==== Records to process ====

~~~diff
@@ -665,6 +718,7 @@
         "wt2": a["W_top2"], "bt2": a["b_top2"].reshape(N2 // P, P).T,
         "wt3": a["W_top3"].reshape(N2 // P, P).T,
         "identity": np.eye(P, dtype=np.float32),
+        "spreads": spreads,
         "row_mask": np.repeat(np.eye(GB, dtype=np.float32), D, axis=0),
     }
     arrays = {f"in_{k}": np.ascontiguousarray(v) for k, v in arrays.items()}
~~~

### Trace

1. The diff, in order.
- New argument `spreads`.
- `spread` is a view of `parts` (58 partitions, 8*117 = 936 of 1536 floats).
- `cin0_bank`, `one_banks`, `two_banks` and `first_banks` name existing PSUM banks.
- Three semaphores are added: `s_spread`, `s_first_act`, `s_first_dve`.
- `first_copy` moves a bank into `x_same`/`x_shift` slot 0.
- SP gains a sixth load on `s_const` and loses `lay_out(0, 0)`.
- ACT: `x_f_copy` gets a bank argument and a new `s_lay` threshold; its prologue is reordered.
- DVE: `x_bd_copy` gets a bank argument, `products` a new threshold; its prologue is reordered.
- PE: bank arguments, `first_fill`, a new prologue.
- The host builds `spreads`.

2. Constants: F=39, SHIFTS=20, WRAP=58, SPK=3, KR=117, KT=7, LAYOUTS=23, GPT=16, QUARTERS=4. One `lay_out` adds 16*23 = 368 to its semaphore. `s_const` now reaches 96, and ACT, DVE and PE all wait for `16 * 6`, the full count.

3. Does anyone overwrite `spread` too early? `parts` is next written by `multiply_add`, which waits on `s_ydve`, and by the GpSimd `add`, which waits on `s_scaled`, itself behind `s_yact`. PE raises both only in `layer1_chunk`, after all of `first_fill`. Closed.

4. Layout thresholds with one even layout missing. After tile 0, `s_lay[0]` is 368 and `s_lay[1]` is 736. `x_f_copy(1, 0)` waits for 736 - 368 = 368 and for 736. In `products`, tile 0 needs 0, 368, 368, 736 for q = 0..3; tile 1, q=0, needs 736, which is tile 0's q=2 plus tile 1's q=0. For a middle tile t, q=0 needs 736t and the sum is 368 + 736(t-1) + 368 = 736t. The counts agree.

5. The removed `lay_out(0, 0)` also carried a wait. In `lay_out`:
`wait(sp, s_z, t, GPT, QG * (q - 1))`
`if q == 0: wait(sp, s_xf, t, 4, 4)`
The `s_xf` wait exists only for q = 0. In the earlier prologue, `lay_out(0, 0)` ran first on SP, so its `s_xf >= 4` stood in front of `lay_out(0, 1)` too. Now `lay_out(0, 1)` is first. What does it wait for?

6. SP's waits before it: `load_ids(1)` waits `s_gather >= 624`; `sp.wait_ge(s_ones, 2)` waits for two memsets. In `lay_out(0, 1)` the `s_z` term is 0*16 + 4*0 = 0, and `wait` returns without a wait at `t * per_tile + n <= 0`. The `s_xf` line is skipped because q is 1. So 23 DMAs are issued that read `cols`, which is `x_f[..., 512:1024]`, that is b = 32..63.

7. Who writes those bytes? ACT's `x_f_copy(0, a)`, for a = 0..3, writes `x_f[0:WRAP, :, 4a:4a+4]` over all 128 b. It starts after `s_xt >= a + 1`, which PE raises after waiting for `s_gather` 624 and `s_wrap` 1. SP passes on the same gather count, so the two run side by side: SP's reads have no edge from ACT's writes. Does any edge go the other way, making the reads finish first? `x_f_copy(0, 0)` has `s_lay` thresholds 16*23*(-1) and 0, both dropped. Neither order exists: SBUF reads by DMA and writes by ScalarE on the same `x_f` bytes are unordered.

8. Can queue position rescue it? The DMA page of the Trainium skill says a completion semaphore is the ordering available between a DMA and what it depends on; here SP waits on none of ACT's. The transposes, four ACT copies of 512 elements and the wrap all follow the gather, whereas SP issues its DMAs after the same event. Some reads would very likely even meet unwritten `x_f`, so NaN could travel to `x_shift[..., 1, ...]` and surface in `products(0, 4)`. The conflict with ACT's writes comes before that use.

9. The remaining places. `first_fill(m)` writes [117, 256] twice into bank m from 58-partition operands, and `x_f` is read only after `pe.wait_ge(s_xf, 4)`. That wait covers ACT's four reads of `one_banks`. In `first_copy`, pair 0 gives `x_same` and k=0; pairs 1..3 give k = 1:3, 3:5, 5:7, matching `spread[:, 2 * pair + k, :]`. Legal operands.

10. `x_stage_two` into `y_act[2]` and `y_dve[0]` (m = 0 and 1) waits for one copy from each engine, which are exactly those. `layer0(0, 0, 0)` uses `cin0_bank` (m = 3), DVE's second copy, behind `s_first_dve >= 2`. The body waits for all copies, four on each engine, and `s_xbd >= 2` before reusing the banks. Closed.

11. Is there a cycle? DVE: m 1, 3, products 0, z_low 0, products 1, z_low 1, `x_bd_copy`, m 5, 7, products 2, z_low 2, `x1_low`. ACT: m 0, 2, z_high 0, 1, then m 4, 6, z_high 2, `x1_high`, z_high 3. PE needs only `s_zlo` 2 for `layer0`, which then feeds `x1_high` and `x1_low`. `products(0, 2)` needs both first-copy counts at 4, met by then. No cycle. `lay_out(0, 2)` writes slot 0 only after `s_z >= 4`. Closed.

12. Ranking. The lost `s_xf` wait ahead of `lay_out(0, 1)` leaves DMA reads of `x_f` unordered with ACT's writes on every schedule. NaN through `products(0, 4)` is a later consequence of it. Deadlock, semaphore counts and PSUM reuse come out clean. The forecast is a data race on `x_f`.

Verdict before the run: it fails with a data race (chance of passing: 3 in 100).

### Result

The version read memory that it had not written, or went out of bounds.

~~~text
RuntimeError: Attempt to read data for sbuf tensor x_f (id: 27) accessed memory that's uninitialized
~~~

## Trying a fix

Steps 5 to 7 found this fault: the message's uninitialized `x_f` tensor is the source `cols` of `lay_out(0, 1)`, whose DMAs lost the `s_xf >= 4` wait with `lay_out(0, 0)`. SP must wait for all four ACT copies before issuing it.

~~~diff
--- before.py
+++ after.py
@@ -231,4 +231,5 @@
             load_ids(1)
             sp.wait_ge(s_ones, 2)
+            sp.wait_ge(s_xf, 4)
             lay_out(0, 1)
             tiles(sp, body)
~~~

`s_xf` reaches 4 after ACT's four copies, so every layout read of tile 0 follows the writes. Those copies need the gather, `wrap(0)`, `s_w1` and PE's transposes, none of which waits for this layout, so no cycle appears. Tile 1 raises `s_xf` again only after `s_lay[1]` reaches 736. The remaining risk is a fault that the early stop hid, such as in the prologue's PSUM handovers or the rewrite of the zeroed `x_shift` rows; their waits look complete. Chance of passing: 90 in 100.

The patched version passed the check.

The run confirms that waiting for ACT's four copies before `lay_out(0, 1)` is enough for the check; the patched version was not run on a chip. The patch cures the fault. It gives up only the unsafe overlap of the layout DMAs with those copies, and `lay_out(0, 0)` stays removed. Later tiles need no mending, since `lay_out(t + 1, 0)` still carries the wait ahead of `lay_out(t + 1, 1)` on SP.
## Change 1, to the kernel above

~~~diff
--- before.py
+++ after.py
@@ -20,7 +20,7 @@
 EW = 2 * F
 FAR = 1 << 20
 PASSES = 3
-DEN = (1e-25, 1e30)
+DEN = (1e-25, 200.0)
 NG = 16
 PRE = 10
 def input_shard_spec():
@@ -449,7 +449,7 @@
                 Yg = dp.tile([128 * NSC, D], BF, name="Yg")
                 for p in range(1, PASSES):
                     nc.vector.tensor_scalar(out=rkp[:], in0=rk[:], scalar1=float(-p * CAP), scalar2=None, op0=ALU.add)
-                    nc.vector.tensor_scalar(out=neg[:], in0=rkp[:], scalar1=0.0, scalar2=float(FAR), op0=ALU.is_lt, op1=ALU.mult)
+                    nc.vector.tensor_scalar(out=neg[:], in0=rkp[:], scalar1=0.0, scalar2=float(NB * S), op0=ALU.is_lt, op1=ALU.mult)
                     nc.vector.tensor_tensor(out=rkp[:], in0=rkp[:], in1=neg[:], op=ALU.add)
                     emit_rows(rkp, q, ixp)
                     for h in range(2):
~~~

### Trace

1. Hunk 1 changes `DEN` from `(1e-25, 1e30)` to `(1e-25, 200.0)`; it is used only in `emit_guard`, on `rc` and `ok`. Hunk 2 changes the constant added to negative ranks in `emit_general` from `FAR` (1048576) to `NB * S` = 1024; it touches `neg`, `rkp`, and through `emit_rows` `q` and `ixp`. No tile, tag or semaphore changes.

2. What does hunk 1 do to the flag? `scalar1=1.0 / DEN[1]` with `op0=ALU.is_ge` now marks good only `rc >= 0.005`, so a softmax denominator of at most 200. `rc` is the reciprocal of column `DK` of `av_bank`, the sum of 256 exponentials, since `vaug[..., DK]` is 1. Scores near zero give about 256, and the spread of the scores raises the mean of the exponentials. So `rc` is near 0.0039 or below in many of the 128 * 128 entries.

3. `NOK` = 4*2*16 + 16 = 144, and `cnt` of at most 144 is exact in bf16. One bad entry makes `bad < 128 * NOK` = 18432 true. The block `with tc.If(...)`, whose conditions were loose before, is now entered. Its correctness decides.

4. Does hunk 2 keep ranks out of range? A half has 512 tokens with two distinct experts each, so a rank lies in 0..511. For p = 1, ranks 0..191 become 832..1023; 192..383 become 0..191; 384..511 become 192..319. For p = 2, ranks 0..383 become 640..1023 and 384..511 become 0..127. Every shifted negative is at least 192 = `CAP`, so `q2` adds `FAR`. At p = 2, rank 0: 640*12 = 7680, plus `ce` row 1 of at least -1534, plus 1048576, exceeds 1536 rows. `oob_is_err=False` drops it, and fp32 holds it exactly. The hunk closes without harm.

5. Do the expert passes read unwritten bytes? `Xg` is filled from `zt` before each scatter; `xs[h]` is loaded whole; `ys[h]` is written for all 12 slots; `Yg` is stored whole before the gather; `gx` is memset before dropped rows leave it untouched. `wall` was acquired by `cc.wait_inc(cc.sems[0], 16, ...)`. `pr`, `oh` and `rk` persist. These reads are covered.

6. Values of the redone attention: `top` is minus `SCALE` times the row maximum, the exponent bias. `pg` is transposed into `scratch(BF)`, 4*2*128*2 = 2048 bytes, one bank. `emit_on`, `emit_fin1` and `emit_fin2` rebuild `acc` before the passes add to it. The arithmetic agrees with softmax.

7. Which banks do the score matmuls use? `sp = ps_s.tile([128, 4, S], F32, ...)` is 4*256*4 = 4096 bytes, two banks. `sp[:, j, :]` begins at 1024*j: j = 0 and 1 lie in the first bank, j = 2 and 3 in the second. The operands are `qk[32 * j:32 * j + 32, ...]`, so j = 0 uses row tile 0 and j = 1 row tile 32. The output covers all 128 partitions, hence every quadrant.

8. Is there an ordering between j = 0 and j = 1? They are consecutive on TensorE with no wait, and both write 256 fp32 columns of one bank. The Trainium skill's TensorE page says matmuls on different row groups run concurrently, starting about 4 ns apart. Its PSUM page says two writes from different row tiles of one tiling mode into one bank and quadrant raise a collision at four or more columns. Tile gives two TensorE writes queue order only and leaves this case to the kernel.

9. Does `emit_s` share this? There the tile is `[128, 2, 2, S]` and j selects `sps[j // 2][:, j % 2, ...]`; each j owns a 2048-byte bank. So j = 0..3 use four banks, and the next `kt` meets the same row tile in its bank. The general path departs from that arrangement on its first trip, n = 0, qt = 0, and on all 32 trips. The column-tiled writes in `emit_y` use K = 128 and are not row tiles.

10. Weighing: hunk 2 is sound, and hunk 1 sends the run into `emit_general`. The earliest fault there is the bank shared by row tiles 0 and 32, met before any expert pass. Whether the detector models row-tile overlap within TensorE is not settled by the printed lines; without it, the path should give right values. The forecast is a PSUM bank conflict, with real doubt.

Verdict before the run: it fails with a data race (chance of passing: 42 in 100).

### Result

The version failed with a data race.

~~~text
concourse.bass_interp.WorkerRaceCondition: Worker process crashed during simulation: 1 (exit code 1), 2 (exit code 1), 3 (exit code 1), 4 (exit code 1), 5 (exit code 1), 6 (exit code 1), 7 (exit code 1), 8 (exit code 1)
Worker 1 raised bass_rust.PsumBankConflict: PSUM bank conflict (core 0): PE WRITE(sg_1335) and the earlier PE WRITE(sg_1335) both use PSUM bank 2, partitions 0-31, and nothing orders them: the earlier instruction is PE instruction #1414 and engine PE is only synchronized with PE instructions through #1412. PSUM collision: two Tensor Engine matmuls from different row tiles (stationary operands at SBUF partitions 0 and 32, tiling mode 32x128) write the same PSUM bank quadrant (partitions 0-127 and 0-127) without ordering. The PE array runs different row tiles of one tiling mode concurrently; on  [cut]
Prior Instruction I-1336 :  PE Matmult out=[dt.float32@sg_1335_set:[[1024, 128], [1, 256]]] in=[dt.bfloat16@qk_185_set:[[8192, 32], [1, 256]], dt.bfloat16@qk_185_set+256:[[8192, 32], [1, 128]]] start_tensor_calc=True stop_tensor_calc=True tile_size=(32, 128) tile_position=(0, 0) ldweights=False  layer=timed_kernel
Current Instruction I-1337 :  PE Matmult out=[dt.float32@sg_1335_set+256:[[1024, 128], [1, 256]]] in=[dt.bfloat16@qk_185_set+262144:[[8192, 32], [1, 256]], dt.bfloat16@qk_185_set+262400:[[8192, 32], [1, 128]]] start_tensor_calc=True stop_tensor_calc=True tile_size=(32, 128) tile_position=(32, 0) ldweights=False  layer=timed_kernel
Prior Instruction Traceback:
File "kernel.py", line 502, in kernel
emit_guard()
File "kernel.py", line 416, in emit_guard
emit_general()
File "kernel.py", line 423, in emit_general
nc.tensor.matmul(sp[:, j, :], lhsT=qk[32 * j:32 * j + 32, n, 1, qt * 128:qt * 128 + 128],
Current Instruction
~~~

====

• **Requirement**: Could you restate, word for word, the lines above from the one with "The version read" to the one with "RuntimeError: Attempt to", both included?

• **Output for this task**:
The version read memory that it had not written, or went out of bounds.

~~~text
RuntimeError: Attempt to read data for sbuf tensor x_f (id: 27) accessed memory that's uninitialized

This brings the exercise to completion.